Significance Plant microRNAs (miRNAs) control intricate gene regulatory networks and have been implicated in important developmental switches and stress responses. Plant miRNAs have recently emerged as promising targets for crop improvement because they can control complex agronomic traits; however, functional studies using reverse genetics have been hampered by practical difficulties. We have silenced 35 miRNA families in rice to generate a resource for discovering new functions of miRNAs and targets of agronomic improvements. As a proof of concept, we show that manipulation of a promising miRNA, miRNA398, leads to important yield improvements. Our findings also reveal important agronomic roles for several miRNAs. Improvements in plant agricultural productivity are urgently needed to reduce the dependency on limited natural resources and produce enough food for a growing world population. Human intervention over thousands of years has improved the yield of important crops; however, it is increasingly difficult to find new targets for genetic improvement. MicroRNAs (miRNAs) are promising targets for crop improvement, but their inactivation is technically challenging and has hampered functional analyses. We have produced a large collection of transgenic short tandem target mimic (STTM) lines silencing 35 miRNA families in rice as a resource for functional studies and crop improvement. Visual assessment of field-grown miRNA-silenced lines uncovered alterations in many valuable agronomic traits, including plant height, tiller number, and grain number, that remained stable for up to five generations. We show that manipulation of miR398 can increase panicle length, grain number, and grain size in rice. In addition, we discovered additional agronomic functions for several known miRNAs, including miR172 and miR156. Our collection of STTM lines thus represents a valuable resource for functional analysis of rice miRNAs, as well as for agronomic improvement that can be readily transferred to other important food crops.

TCP24 modulates secondary cell wall thickening and anther endothecium development.

miR319-targeted TCP genes are believed to regulate cell division in leaves and floral organs. However, it remains unknown whether these genes are involved in cell wall development. Here, we report that TCP24 negatively regulates secondary wall thickening in floral organs and roots. The overexpression of the miR319a-resistant version of TCP24 in Arabidopsis disrupted the thickening of secondary cell walls in the anther endothecium, leading to male sterility because of arrested anther dehiscence and pollen release. Several genes linked to secondary cell wall biogenesis and thickening were down-regulated in these transgenic plants. By contrast, the inhibition of TCP24 using the ectopic expression of a TCP24-SRDX repressor fusion protein, or the silencing of TCP genes by miR319a overexpression, increased cell wall lignification and the enhanced secondary cell wall thickening. Our results suggest that TCP24 acts as an important regulator of secondary cell wall thickening and modulates anther endothecium development.

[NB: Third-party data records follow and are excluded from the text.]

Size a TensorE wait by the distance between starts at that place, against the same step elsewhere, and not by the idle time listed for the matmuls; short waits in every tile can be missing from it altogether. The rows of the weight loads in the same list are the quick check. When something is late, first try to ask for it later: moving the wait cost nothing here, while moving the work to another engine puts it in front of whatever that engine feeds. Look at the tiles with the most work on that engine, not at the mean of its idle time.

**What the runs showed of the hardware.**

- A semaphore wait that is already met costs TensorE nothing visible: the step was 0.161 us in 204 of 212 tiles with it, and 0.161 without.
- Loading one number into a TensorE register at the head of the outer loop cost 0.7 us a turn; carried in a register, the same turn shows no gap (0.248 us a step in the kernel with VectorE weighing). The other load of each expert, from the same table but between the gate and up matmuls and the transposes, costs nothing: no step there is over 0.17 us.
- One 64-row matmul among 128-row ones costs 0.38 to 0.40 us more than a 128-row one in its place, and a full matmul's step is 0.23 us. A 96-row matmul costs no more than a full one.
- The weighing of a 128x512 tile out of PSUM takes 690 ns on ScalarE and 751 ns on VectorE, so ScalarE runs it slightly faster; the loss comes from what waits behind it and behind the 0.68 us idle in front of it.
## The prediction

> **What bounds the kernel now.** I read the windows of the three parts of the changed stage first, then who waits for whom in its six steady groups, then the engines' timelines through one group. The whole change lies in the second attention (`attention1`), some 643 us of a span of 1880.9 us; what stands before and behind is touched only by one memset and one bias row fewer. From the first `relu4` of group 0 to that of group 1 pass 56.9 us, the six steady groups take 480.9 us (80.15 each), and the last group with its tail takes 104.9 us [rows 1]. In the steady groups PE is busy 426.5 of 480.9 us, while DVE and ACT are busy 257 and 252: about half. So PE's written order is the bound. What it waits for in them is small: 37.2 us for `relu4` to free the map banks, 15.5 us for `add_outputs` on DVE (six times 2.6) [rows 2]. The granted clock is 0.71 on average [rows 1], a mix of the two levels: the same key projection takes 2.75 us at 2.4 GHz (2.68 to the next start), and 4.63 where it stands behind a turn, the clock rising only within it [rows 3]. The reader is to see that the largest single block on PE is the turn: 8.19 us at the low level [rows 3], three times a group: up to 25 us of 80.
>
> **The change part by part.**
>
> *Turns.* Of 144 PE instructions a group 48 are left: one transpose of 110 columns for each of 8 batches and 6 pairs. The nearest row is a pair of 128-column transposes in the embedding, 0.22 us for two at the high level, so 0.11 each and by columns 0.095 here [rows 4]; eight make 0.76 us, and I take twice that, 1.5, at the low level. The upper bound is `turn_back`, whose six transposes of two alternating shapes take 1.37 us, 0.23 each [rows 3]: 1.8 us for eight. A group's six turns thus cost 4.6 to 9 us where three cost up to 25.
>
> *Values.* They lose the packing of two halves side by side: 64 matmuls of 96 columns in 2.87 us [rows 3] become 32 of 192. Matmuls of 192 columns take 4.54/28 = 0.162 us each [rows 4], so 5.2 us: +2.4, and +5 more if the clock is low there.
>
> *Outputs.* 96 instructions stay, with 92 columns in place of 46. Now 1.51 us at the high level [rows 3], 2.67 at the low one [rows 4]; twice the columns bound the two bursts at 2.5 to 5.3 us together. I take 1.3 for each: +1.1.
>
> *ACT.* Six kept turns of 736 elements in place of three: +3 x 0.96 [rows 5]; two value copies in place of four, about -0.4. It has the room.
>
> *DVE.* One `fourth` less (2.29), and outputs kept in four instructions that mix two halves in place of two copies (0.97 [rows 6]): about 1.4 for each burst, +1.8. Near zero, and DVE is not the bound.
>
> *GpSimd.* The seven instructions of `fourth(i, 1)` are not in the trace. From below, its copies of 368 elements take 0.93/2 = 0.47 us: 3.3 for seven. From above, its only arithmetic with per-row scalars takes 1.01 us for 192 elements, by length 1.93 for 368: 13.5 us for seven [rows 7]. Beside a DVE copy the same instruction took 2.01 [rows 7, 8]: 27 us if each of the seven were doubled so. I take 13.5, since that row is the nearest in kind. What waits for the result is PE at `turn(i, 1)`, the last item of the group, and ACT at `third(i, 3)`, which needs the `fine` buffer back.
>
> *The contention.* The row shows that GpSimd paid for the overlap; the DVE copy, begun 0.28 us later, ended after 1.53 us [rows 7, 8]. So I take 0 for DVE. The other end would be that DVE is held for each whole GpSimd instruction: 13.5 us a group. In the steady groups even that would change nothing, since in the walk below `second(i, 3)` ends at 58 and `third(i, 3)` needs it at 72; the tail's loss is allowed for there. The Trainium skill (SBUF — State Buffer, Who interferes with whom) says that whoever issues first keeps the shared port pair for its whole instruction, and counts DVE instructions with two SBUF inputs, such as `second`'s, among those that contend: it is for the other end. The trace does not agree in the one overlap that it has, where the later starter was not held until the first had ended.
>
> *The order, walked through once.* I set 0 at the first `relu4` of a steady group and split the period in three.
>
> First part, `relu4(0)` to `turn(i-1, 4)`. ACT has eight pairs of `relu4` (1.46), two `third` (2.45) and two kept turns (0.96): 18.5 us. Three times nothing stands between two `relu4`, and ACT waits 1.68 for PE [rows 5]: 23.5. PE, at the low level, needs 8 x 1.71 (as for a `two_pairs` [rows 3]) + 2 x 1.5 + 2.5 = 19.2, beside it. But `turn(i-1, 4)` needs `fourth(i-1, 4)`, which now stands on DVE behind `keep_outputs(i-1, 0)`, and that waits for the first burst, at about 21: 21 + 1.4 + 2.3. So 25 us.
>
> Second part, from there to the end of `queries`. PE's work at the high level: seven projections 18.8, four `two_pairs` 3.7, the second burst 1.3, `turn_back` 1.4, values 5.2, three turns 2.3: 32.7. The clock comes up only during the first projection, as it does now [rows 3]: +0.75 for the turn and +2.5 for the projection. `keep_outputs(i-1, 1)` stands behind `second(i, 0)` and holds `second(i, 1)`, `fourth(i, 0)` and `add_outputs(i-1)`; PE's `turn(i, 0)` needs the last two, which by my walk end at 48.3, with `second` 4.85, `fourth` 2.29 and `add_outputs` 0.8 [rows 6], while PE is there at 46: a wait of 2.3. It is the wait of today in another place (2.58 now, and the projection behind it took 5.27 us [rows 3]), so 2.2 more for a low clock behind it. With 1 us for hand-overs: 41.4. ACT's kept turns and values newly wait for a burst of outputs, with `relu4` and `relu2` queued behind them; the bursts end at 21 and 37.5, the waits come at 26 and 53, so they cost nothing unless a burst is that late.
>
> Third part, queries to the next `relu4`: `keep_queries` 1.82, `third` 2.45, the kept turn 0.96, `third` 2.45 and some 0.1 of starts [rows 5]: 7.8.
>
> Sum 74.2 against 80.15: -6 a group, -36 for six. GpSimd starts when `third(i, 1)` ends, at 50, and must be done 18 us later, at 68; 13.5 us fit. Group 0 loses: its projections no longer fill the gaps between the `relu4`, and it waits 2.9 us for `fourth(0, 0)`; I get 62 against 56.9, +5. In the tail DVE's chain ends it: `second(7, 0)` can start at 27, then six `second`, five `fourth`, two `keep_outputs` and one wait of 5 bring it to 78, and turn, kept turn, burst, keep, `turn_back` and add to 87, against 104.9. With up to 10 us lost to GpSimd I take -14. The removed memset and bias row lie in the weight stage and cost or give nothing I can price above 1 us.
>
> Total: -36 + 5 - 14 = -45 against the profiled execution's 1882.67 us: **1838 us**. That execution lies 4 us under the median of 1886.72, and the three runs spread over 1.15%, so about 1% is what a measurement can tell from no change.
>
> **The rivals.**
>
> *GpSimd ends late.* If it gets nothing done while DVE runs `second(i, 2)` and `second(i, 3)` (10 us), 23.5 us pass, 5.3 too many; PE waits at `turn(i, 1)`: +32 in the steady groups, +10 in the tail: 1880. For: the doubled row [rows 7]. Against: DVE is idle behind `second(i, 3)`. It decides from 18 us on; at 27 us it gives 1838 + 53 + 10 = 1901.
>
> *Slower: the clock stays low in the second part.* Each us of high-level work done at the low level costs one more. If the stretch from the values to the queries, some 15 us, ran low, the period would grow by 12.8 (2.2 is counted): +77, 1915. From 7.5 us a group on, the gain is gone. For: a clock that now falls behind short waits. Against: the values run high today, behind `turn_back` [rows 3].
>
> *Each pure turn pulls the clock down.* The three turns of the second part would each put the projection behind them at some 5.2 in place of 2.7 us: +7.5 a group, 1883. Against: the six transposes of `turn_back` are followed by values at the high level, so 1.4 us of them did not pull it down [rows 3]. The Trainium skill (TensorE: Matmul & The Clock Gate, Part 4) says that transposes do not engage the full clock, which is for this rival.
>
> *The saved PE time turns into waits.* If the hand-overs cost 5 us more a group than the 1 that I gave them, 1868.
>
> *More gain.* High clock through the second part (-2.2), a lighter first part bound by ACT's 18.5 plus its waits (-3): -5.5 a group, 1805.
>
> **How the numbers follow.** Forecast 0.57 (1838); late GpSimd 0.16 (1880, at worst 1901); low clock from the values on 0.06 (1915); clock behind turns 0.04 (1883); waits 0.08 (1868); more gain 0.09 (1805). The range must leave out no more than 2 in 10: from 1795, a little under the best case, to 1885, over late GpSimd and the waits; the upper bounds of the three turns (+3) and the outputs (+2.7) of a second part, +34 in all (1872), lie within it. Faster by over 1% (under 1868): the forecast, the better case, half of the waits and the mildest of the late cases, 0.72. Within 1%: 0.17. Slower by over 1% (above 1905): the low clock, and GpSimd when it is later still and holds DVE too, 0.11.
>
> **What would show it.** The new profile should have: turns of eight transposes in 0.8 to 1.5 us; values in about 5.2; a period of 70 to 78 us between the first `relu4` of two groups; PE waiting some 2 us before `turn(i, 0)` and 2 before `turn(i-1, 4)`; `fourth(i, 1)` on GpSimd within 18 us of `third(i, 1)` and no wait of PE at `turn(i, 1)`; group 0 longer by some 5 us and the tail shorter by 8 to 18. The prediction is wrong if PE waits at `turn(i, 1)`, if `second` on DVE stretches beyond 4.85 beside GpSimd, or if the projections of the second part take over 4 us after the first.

Efficient Generation of diRNAs Requires Components in the Posttranscriptional Gene Silencing Pathway

It has been reported that double-stranded break (DSB)-induced small RNAs (diRNAs) are generated via the RNA-directed DNA methylation pathway and function in DSB repair in Arabidposis. However, important questions remain regarding the biogenesis and function of diRNAs. Here, we used CRISPR/Cas9- or TALEN-triggered DSBs to characterize diRNAs in Arabidopsis and rice. We found that 21-nt diRNAs were generated from a 35S promoter::GU-US reporter transgene targeted by CRISPR/Cas9. Unexpectedly, Pol II transcription of the transgene was required for efficient diRNA production and the level of diRNA accumulation correlated with the expression level of the transgene. diRNAs were not detected from CRISPR/Cas9- or TALEN-induced DSBs within the examined endogenous genes in Arabidopsis or rice. We also found that DCL4 and RDR6 that are known to be involved in posttranscriptional gene silencing were required to generate diRNAs. Our results suggest that DSBs are necessary but not sufficient for efficient diRNA generation and a high level of diRNAs is not necessary for DSB repair.